=== Section Start ===
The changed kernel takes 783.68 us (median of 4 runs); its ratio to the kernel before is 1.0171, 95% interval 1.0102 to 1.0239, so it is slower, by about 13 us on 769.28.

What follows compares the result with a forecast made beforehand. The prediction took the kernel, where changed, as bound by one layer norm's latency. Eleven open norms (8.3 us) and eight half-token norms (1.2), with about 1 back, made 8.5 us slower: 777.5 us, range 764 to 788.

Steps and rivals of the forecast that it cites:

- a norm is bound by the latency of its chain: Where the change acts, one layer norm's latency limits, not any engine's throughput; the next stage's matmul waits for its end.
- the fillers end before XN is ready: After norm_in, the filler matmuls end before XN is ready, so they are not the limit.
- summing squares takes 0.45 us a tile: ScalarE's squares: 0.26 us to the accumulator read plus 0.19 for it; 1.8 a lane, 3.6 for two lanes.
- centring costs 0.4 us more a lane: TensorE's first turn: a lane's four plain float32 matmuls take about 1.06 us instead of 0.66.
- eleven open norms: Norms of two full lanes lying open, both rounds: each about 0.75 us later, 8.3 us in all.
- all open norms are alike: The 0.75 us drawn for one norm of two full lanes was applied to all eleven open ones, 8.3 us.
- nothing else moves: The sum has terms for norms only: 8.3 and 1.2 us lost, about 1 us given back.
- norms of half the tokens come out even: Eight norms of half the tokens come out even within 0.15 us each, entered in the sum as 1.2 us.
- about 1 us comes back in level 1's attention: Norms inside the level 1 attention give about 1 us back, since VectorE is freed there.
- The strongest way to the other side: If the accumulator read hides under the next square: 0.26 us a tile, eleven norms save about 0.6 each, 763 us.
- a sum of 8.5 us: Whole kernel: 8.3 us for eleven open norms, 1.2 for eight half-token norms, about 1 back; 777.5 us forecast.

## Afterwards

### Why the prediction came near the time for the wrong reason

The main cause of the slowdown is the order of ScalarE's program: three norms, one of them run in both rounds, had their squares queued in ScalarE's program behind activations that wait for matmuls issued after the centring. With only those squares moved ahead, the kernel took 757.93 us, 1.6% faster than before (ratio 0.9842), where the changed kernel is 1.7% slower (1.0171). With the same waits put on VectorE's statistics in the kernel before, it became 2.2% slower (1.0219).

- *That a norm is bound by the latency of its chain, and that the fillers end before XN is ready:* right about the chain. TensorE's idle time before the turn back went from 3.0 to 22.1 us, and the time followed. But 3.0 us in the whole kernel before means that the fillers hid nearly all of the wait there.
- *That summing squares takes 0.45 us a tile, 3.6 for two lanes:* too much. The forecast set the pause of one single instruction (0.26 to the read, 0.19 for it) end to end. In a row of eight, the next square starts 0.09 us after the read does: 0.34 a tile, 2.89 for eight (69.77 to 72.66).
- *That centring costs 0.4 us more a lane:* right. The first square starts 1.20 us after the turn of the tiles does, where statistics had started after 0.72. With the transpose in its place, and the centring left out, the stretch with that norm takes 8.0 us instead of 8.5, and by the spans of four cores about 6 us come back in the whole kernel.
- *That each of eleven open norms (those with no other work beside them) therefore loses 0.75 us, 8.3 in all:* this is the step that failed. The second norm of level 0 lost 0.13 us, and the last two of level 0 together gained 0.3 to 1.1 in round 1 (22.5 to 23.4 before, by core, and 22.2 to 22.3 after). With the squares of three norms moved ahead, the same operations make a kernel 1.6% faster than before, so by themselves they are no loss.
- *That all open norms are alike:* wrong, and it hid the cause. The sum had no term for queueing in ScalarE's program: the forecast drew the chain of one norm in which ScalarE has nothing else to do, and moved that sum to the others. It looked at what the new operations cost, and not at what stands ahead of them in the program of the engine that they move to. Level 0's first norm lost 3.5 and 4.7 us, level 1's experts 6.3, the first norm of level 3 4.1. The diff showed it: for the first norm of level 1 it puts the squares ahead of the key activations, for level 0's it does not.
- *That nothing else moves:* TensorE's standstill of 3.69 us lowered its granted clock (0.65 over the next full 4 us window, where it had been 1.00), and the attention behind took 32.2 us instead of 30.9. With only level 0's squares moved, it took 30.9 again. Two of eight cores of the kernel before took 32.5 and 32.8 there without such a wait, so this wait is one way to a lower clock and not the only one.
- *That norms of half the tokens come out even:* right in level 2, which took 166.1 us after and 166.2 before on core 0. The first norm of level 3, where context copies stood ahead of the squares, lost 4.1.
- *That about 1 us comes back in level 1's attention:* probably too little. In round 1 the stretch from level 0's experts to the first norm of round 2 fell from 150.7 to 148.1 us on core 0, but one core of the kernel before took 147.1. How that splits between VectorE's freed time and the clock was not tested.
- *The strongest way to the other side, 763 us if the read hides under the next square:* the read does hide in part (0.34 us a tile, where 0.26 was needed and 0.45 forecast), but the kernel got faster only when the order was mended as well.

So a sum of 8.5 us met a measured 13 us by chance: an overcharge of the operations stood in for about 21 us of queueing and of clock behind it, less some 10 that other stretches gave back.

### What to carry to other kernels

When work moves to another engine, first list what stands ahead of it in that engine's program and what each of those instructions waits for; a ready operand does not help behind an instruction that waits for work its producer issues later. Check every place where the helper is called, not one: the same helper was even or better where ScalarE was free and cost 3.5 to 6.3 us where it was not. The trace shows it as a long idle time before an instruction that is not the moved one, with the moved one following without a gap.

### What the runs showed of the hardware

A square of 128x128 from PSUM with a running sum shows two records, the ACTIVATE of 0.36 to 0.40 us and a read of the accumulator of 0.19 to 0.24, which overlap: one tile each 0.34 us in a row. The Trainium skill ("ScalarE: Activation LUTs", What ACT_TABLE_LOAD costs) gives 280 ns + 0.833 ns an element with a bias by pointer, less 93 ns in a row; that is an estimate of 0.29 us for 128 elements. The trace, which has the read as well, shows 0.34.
=== Section End ===
Your objective ::
All that is wanted is an exact copy of the lines above from the one with "- norms of half" through the one with "- about 1 us", with both ends included.

Answer ::
- norms of half the tokens come out even: Eight norms of half the tokens come out even within 0.15 us each, entered in the sum as 1.2 us.
- about 1 us comes back in level 1's attention: Norms inside the level 1 attention give about 1 us back, since VectorE is freed there.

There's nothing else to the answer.